Las sobretasas aplicadas por el Fondo Monetario Internacional (FMI) a los créditos que le ha otorgado a la Argentina y a otros países de ingresos medios, representan un notable obstáculo para la recuperación y crecimiento económico. Lo son precisamente en los momentos en que más se requiere de una reactivación de la actividad productiva en forma sustentable, como lo ha afirmado, incluso, el propio organismo financiero en numerosas publicaciones tras los negativos impactos provocados por la pandemia.
Por lo tanto, estos sobrecargos van en sentido contrario a lo que se expresa en el Convenio Constitutivo del FMI, cuyo artículo 1° sostiene que las actividades crediticias del FMI, precisamente, no pueden ser “perniciosas para la prosperidad nacional o internacional”.
El argumento que sostiene el organismo para justificar estas sobretasas se basa en que el monto del préstamo y el plazo de reembolso se diseñan para ayudar a mitigar el riesgo del crédito ofreciendo incentivos a los miembros para que limiten su demanda de asistencia al FMI y así alentar al repago oportuno y al mismo tiempo, para generar ingresos para fortalecer la acumulación de reservas del Fondo. Sin embargo, el FMI sostiene que tiene una capacidad crediticia de un billón de dólares, mientras que los ingresos por estos sobrecargos representarían una fracción mínima.
Así, mientras que el FMI declama que “promueve la estabilidad financiera y la cooperación monetaria internacional, y facilita el comercio internacional, promueve el empleo y un crecimiento económico sostenible y contribuye a reducir la pobreza en el mundo entero”, abruma con este tipo de penalizaciones a los países que más requieren de su asistencia, limitando de un modo severo el espacio fiscal de dichos países.

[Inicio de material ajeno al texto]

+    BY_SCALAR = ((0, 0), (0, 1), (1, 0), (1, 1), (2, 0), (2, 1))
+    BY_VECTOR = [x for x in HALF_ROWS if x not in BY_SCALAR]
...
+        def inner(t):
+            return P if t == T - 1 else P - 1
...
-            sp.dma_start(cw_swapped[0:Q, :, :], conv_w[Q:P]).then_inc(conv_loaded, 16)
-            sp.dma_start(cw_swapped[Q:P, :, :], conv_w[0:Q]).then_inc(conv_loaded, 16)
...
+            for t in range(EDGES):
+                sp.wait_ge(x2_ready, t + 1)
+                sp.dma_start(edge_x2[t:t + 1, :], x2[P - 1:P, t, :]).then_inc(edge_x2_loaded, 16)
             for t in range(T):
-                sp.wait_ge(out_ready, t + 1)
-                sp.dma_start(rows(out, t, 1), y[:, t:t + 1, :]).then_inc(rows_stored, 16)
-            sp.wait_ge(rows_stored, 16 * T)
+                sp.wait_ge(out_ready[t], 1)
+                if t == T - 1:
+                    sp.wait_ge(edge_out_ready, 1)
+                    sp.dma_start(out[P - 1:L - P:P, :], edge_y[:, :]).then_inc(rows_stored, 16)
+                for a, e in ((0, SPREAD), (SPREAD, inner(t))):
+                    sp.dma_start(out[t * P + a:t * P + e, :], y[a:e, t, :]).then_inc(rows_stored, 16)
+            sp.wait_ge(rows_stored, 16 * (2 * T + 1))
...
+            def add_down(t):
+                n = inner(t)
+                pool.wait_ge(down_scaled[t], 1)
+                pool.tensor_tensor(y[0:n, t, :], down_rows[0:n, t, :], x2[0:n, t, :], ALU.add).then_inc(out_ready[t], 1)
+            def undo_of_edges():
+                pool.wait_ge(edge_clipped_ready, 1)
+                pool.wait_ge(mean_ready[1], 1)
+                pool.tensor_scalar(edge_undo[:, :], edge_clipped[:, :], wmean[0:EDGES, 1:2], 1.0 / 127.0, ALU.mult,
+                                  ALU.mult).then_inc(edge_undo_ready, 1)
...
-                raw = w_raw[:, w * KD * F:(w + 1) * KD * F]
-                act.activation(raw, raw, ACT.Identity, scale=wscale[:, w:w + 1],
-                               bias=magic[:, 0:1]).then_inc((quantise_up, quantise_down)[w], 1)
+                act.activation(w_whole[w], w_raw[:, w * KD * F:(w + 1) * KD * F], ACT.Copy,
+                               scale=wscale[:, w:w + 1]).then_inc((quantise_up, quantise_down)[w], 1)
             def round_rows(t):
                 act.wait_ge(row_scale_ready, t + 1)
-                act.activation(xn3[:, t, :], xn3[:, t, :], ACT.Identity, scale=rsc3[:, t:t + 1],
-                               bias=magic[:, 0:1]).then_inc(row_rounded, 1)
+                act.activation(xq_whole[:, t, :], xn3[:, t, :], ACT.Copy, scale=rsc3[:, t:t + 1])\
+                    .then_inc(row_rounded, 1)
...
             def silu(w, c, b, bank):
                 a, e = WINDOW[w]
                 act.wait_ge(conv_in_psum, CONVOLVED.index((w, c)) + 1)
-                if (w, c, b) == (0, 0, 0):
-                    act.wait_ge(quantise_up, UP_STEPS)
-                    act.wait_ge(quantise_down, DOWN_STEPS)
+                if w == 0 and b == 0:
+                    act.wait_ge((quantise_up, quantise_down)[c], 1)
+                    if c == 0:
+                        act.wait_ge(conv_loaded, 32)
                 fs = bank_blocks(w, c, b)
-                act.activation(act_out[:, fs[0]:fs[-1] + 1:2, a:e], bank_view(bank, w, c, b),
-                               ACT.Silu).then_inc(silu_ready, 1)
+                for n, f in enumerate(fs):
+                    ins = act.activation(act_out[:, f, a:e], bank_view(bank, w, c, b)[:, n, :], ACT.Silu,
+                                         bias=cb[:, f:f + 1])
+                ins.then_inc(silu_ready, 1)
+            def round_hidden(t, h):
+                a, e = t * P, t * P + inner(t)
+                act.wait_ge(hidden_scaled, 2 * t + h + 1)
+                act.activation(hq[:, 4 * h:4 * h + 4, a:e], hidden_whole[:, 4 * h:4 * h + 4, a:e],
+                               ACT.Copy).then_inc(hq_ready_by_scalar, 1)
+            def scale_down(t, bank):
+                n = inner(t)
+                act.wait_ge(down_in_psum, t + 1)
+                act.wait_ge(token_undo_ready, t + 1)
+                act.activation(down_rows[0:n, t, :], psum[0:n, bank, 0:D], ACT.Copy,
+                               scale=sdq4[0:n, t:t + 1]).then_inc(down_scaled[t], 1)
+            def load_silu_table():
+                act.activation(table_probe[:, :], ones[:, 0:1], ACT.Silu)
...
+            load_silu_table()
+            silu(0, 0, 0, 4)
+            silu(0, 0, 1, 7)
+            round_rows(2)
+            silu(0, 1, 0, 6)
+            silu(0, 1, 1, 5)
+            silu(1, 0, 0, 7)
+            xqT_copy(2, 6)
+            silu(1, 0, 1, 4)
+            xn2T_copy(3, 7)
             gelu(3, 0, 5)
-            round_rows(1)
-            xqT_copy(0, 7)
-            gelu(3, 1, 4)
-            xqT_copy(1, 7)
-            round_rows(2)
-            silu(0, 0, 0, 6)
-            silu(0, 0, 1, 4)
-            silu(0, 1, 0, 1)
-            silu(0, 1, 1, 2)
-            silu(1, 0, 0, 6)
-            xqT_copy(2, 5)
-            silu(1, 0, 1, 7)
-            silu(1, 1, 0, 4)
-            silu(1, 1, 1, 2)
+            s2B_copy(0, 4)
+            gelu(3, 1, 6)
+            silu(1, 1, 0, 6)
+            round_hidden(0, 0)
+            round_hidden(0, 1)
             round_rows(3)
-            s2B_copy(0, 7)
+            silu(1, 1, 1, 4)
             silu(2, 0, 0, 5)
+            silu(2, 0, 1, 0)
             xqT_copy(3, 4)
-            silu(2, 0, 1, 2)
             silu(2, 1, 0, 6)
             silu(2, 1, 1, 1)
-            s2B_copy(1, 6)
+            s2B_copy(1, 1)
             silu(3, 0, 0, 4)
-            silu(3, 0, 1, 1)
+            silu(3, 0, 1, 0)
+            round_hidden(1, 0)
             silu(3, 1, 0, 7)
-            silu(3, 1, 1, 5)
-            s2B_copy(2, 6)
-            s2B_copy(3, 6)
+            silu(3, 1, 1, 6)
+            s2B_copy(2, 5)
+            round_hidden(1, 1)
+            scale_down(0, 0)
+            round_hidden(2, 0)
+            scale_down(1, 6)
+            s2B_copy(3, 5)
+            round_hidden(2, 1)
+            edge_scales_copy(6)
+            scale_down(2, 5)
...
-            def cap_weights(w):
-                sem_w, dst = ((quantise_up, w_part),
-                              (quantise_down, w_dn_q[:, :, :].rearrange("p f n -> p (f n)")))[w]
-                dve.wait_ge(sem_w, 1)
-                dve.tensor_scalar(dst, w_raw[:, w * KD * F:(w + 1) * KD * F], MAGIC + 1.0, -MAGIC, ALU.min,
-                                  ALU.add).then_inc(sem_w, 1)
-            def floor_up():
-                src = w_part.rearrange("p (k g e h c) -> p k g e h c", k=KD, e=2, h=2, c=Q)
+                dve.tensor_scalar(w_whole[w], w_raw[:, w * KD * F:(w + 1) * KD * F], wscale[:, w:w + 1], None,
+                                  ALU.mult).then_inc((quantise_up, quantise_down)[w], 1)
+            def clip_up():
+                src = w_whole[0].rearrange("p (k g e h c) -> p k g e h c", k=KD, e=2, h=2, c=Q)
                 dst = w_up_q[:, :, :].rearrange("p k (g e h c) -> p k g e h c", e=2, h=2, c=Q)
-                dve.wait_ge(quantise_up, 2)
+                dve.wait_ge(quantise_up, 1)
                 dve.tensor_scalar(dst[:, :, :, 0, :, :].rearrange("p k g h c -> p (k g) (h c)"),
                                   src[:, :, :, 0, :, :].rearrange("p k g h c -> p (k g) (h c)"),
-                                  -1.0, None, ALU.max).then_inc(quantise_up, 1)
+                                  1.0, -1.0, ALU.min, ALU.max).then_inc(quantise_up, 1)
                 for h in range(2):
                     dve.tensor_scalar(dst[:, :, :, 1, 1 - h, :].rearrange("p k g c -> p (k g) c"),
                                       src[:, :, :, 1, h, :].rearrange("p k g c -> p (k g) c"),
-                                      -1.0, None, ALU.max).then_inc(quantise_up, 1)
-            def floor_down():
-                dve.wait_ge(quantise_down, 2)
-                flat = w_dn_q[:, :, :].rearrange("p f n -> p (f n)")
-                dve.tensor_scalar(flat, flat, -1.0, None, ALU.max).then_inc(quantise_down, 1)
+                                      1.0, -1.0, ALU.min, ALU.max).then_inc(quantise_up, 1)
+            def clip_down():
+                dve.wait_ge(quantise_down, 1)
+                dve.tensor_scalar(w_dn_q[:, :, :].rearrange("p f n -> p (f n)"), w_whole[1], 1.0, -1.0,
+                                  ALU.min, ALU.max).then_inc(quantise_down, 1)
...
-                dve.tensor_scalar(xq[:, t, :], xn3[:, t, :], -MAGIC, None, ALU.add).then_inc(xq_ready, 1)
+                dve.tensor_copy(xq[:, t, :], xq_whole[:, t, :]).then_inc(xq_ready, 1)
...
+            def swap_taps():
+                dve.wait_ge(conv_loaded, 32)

Con sobretasas que pueden ser de hasta el 3%, los países deudores no pueden asignar el máximo de recursos disponibles para la implementación de políticas públicas destinadas a fortalecer los derechos humanos, entre otros: el derecho a la salud, a la educación, a la protección social, a la vivienda y al trabajo.
Las implicancias económicas y jurídicas de los sobrecargos son evidentes: resultan regresivas, procíclicas y discriminatorias toda vez que el FMI obra a través de acuerdos políticos que pueden modificar esas tendencias.
Los recientes llamados del G24 y del G20, a instancias del gobierno argentino, para que el FMI revise su sistema de sobrecargos, no solo materializan el creciente consenso global en torno a este punto, sino que también expresan, a fin de ayudar a los países a crecer y asegurar los derechos de sus poblaciones. Tanto más cuanto el FMI es plenamente consciente de que los más afectados por la actual situación son los países en vías de desarrollo y los menos desarrollados.
Cuando el directorio del FMI se reúna, en diciembre de este año, para discutir la recomendación del G20 -el pedido concreto de Argentina-, tendrá una oportunidad para demostrar que el propio FMI no está por encima de los derechos humanos y que entiende las complejidades y dificultades que la pandemia ha agregado al préstamo ya impagable otorgado en 2018 al Gobierno de Mauricio Macri en circunstancias en que el denominado “riesgo moral” era evidente, aunque el FMI no se haga responsable de tamaño error.